Estimating the kolmogorov complexity of the known laws of physics?

In the post Complexity and Intelligence, Eliezer says that the Kolmogorov Complexity (length of shortest equivalent computer program) of the laws of physics is about 500 bits:

Suppose you ran a Turing machine with unlimited tape, so that, starting from our laws of physics, it simulated our whole universe—not just the region of space we see around us, but all regions of space and all quantum branches. [...]

Then the “Kolmogorov complexity” of that entire universe [...] would be 500 bits, or whatever the size of the true laws of physics when written out as equations on a sheet of paper.

Where did this 500 come from?

I googled around for estimates on the Kolmogorov Complexity of the laws of physics, but didn’t find anything. Certainly nothing as concrete as 500.

I asked about it on the physics stack exchange, but haven’t received any answers as of yet.

I considered estimating it myself, but doing that well involves significant time investment.
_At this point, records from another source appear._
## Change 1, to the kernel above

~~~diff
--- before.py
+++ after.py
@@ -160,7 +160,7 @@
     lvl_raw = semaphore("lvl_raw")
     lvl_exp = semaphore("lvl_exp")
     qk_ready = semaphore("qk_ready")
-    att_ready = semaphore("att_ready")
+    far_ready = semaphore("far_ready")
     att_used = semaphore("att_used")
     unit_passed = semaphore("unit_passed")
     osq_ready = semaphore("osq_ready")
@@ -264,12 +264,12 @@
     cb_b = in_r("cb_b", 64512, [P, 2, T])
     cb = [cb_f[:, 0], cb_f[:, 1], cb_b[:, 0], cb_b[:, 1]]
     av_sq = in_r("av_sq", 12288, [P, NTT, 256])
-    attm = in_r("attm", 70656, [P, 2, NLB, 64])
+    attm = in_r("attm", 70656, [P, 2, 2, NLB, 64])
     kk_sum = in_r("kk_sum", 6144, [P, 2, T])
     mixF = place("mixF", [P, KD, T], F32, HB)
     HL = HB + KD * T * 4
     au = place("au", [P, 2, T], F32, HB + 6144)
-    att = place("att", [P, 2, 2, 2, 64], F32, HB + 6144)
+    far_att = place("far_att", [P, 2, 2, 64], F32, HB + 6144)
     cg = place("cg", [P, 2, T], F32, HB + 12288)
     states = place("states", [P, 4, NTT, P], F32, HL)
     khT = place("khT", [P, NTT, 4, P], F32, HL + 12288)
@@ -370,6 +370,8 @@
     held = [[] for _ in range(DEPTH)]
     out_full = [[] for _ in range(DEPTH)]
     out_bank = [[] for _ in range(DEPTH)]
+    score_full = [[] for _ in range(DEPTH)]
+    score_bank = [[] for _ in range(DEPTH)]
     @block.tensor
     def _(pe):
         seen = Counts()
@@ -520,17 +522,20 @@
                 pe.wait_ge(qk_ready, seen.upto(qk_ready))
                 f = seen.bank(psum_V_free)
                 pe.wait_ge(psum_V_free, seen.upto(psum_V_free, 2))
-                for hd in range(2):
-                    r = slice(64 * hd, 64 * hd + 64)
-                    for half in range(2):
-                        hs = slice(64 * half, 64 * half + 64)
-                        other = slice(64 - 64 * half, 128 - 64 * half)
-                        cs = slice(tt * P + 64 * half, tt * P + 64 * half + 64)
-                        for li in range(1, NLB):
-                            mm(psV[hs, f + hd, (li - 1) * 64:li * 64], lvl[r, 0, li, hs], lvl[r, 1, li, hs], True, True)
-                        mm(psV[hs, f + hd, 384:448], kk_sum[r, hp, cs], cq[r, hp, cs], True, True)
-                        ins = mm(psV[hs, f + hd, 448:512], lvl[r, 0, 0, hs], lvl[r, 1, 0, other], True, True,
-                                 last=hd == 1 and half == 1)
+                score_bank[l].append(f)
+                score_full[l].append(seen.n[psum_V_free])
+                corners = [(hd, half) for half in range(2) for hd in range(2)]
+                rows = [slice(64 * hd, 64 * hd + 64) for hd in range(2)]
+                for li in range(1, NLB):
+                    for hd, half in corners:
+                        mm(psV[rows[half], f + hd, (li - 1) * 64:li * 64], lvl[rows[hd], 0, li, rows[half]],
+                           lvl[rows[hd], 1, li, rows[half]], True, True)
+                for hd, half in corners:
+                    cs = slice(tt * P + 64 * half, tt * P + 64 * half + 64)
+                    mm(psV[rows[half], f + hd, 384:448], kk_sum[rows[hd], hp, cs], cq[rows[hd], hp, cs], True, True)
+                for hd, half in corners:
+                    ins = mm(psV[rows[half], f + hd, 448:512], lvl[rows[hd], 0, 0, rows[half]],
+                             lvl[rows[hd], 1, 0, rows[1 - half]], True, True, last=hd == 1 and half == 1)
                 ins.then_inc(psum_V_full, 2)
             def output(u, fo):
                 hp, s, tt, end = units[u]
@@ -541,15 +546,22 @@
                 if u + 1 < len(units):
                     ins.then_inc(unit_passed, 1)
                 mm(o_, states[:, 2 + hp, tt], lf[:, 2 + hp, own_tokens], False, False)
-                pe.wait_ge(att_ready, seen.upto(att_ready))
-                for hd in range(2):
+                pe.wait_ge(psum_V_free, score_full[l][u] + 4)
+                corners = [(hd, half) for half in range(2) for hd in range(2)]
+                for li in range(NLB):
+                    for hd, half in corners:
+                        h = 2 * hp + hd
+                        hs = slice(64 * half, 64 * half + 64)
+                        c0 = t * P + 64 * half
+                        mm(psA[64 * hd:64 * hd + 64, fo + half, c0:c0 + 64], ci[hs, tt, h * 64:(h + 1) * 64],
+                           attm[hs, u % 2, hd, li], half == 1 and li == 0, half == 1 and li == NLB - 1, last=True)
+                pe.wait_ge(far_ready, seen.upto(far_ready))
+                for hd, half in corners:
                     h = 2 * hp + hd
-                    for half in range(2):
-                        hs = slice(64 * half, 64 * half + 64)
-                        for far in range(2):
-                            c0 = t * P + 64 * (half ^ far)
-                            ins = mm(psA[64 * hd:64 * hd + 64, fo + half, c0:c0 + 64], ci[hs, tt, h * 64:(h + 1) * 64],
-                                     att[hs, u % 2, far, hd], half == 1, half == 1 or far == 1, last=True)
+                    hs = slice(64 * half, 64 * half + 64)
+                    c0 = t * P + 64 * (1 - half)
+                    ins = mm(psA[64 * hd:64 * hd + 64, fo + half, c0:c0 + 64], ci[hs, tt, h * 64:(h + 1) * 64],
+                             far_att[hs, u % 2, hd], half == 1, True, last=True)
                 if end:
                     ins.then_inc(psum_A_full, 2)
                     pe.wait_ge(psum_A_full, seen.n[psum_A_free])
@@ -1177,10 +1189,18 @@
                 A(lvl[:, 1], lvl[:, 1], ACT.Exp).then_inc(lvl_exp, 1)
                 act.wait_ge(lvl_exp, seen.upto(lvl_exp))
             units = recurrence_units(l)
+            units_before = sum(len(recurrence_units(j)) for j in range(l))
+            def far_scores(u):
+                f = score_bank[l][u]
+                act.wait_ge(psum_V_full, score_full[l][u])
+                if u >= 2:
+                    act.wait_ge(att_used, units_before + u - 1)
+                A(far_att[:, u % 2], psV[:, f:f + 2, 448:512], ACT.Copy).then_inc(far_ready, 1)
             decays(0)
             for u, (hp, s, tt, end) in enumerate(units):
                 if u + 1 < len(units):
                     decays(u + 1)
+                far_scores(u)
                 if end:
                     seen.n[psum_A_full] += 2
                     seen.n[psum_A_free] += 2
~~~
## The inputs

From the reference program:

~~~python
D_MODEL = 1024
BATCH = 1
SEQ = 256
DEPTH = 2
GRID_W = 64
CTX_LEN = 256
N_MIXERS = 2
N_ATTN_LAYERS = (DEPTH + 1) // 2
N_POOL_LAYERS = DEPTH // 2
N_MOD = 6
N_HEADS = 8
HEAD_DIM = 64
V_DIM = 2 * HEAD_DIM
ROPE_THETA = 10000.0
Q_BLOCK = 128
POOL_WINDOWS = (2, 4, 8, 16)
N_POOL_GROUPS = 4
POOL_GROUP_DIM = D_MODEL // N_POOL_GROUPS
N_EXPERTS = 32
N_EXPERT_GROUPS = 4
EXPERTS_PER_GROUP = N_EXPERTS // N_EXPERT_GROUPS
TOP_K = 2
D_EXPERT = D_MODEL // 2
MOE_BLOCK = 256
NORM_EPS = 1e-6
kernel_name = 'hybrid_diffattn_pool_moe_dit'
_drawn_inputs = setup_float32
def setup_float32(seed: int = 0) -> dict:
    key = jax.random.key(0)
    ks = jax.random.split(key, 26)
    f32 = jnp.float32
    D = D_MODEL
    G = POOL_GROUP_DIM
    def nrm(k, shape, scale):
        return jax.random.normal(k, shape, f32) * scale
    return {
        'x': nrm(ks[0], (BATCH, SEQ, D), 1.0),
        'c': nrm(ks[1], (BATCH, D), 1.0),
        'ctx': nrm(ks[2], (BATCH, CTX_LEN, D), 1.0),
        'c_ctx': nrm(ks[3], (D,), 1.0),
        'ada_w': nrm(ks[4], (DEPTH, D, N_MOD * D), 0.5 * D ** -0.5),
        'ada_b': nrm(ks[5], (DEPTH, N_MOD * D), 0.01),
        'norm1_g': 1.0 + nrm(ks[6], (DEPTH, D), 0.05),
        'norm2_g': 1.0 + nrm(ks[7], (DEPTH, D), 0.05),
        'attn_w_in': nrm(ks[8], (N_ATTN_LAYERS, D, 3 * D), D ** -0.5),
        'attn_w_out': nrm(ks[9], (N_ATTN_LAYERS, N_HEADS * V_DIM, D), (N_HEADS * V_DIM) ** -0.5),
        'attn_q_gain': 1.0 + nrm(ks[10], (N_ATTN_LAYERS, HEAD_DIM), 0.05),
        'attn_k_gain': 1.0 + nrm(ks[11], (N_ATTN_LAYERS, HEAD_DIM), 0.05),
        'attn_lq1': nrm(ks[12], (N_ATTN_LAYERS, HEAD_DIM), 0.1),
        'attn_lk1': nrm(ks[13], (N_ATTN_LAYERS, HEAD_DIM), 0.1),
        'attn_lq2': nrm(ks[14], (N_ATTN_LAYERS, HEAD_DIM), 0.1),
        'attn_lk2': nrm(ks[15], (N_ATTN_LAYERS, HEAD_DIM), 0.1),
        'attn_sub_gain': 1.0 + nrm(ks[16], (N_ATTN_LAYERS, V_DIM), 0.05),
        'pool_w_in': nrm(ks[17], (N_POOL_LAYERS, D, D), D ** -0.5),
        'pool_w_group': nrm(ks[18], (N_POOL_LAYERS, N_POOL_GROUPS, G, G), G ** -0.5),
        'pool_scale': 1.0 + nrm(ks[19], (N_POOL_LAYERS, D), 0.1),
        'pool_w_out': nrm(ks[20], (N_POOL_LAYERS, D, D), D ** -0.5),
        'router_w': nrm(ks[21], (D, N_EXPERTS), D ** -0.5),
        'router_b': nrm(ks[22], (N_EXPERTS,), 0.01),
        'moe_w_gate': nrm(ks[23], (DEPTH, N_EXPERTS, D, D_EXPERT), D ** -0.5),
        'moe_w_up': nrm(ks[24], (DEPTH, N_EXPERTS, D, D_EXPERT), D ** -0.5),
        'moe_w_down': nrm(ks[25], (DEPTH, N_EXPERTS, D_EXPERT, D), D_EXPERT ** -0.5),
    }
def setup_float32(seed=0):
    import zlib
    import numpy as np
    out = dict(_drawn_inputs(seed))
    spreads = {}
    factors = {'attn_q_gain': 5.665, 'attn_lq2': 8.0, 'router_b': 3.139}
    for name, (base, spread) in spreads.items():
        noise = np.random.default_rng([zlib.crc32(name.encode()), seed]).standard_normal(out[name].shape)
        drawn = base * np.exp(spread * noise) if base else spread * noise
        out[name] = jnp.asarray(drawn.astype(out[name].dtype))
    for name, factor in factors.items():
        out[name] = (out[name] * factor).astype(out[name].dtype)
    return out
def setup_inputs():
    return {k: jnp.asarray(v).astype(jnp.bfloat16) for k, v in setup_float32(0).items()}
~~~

I’d need to learn the standard model well enough to write a computer program that simulated it (however inefficiently or intractably, it’s the program length that matters not it’s time or memory performance).

Based on my experience programming, I’m sure it wouldn’t take a million bits. Probably less than ten thousand. The demo scene does some pretty amazing things with 4096 bits. But 500 sounds like a teeny tiny amount to mention off hand for fitting the constants, the forces, the particles, and the mathematical framework for doing things like differential equations. The fundamental constants alone are going to consume ~20-30 bits each.

Does anyone have a reference, or even a more worked-through example of an estimate?